I have utmost confidence in the wisdom of our council (Park Hill flats, "New" town hall, Student Games, Tram system, Amey, vast sums of ratepayers cash down a series of black holes) and Amey (fast disintegrating road "improvements", the "tree management " scam) to make the best possible decisions and deliver not just world-class outcomes but also great value for money as they always have done in the past...
as Sheffield City Council has struggled to cut CO2 levels to meet EU Air Quality limits.
So they're going to fix CO2 emissions in Sheffield by building a coal powered factory in China to build crappy IOT devices that will need to be replaced every 6 months.
grump
I believe they are referring to litter bins not household dustbins.
However, there is very little distinction between the two these days as many people fill their nearest litter bin with carrier bags full of household waste on a daily basis. Also virtually every minimarket uses the nearest litter bin to get rid of any out of date stock on a daily basis.

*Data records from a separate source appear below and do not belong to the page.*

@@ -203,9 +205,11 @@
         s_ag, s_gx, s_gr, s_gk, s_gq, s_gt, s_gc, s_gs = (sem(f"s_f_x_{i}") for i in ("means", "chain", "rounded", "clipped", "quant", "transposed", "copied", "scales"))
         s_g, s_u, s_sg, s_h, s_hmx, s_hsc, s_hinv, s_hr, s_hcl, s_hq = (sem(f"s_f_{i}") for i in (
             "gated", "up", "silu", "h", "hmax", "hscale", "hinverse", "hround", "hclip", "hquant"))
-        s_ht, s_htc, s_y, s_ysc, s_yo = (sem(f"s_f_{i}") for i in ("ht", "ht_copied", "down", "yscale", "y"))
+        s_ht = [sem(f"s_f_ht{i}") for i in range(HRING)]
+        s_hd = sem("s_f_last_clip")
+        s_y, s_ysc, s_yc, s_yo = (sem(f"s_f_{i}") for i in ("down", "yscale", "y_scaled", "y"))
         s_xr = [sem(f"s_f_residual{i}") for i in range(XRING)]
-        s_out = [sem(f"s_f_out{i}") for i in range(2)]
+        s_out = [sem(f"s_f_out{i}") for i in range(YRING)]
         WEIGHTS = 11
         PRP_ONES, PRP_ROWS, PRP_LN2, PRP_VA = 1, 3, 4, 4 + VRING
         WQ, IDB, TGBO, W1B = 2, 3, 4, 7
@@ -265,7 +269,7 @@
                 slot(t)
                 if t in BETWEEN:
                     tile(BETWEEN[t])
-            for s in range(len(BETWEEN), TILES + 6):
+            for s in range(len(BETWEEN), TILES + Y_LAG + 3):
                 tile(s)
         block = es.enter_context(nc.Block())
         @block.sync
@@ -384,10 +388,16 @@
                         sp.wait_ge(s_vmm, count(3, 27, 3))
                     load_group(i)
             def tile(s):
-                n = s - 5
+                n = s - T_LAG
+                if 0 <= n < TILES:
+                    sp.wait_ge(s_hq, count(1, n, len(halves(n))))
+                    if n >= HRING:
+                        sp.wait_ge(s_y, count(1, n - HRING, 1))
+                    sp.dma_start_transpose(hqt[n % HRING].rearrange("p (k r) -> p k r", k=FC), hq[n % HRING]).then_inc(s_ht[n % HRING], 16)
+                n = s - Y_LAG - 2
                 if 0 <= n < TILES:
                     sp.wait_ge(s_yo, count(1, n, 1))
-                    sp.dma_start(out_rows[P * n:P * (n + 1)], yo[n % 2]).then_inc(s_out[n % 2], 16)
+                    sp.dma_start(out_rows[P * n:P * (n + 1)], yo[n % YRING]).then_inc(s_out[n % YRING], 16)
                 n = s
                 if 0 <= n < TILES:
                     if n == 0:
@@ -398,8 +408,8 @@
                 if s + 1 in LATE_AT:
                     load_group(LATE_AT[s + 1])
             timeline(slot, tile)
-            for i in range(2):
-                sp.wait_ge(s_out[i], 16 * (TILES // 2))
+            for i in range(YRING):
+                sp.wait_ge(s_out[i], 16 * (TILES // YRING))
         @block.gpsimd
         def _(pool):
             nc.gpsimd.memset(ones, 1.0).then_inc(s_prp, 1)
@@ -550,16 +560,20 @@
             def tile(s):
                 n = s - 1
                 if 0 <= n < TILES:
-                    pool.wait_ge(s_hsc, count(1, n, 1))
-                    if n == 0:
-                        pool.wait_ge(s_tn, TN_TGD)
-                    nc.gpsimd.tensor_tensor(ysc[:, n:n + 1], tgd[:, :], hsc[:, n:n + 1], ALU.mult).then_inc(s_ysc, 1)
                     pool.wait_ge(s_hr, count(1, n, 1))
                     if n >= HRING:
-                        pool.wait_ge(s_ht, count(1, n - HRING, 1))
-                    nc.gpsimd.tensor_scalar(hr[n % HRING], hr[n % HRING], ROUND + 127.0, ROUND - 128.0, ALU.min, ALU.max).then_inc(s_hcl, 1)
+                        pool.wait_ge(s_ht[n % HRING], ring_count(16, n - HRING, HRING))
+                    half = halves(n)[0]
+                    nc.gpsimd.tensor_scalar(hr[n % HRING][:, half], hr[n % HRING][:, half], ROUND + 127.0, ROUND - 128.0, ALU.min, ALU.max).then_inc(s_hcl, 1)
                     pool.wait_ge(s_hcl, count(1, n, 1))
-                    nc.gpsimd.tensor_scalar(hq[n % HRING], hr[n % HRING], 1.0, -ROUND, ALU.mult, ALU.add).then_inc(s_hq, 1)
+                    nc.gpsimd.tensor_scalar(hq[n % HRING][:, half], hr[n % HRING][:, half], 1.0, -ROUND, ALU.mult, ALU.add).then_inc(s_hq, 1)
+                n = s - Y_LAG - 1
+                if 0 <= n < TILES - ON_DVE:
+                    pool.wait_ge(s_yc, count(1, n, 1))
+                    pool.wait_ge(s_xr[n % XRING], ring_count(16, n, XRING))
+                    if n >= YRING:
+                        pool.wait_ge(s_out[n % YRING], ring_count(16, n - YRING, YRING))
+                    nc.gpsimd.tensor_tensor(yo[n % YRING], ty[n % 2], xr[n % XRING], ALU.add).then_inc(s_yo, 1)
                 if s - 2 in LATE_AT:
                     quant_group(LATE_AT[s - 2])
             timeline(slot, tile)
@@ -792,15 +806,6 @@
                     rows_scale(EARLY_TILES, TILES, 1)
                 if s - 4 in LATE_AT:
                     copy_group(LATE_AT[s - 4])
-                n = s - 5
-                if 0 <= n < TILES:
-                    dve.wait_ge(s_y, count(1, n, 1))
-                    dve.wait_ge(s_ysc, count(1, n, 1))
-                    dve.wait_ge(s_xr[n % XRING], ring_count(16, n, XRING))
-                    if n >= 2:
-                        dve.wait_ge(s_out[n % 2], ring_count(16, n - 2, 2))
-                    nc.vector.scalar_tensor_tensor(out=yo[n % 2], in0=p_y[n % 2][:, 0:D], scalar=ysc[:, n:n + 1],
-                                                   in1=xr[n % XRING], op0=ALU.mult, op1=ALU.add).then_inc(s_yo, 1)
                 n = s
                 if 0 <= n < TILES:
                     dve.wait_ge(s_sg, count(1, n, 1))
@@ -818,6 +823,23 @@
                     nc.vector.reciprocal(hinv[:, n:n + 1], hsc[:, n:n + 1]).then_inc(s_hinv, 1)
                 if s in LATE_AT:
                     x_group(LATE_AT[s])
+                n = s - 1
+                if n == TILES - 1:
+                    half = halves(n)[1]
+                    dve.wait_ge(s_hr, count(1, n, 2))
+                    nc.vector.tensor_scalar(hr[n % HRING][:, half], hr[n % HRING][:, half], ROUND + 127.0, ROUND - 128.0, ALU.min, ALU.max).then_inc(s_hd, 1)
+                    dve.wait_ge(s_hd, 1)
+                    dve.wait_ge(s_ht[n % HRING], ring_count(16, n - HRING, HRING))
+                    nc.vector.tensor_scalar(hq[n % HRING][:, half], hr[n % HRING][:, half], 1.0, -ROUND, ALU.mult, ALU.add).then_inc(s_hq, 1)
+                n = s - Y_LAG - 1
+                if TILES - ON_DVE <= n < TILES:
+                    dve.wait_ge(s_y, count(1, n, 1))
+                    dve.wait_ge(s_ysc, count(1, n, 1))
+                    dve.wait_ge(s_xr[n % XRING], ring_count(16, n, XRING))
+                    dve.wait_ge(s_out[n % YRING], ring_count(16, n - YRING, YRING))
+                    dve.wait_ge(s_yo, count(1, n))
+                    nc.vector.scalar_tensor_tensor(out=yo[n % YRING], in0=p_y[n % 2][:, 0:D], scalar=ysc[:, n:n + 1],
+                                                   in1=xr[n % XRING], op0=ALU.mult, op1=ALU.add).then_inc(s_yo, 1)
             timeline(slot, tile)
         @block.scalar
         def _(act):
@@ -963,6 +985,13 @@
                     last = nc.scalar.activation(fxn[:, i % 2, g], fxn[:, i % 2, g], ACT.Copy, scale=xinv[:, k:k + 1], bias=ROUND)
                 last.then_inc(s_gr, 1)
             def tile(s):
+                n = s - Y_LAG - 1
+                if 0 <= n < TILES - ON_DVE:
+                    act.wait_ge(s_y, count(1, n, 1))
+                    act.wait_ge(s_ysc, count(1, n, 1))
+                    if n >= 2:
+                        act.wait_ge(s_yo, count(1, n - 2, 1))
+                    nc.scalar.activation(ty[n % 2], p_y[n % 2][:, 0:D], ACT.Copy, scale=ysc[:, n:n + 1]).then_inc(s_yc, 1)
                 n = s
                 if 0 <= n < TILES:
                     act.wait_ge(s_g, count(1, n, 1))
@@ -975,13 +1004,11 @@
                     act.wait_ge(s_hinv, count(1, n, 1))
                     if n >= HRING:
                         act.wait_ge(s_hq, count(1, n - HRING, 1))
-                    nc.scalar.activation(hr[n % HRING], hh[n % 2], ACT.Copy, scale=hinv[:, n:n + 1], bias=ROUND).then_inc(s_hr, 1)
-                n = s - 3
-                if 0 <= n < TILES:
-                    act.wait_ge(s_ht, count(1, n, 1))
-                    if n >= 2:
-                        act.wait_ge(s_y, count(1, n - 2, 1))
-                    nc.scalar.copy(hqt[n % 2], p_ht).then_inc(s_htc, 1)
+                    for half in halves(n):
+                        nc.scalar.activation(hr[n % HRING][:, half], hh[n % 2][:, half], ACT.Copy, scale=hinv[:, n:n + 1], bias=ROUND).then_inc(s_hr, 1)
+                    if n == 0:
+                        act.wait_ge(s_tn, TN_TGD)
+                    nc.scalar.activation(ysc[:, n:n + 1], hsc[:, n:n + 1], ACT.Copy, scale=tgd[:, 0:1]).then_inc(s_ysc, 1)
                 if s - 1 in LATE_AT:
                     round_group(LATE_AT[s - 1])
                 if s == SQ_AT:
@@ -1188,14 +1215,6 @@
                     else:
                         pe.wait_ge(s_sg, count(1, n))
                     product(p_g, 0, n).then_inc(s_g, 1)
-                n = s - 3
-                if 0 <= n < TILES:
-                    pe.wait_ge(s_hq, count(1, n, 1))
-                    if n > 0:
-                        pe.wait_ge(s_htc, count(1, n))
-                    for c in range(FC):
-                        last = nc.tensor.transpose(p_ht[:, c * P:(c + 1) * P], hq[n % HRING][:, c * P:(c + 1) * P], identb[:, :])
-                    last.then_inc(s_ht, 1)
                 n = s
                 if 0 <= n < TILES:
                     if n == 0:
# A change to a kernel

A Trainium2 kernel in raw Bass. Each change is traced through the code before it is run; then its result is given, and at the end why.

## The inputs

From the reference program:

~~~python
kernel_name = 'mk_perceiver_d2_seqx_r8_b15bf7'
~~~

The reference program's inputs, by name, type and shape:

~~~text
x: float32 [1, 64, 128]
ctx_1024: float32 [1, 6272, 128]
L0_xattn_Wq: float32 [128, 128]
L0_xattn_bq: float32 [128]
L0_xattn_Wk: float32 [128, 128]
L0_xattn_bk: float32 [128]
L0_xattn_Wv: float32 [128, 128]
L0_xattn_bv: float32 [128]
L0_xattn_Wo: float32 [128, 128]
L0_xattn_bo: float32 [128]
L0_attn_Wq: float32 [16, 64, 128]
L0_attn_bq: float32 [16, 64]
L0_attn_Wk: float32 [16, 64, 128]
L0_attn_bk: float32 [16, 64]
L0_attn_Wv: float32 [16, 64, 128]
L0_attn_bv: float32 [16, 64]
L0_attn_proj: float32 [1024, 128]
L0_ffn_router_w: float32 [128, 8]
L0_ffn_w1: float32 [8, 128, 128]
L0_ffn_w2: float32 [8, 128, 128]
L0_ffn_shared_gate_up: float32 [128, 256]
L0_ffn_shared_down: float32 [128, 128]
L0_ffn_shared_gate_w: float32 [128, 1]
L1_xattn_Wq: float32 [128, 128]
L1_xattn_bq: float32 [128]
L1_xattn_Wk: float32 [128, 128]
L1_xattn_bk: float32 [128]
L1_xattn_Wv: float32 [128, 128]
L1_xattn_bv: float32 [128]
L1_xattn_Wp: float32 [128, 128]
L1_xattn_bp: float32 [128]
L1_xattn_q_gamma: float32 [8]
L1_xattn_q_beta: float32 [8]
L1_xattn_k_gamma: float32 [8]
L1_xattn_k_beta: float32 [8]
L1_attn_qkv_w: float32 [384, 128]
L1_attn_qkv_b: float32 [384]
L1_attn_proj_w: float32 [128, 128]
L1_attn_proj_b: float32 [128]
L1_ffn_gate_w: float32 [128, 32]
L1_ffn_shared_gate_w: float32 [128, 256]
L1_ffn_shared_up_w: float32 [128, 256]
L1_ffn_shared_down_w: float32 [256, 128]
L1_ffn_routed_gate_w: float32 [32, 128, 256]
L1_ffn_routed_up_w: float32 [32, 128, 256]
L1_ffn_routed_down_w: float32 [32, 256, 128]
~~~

Some days the bins are so full the bag rips trying to get it out.
Then there are the twats who think it's a good idea to put broken, open, umbrellas in a litter bin, ripping the bag and making sure no one else can get anything in an otherwise empty bin.
You also have the tossers who, upon finding the dog waste bin is full, either keep using the bin until its a pyramid of shit, or just drop the bags on the floor, this despite the fact there is a perfectly usable bin not 30 feet away.
Maybe people should stop treating the World as their own private dump. Litter bins are for litter. Bits of paper, sweet wrappers, empty bottles crisp packets etc. They are not designed to cater for other waste and neither is the councils emptying policy.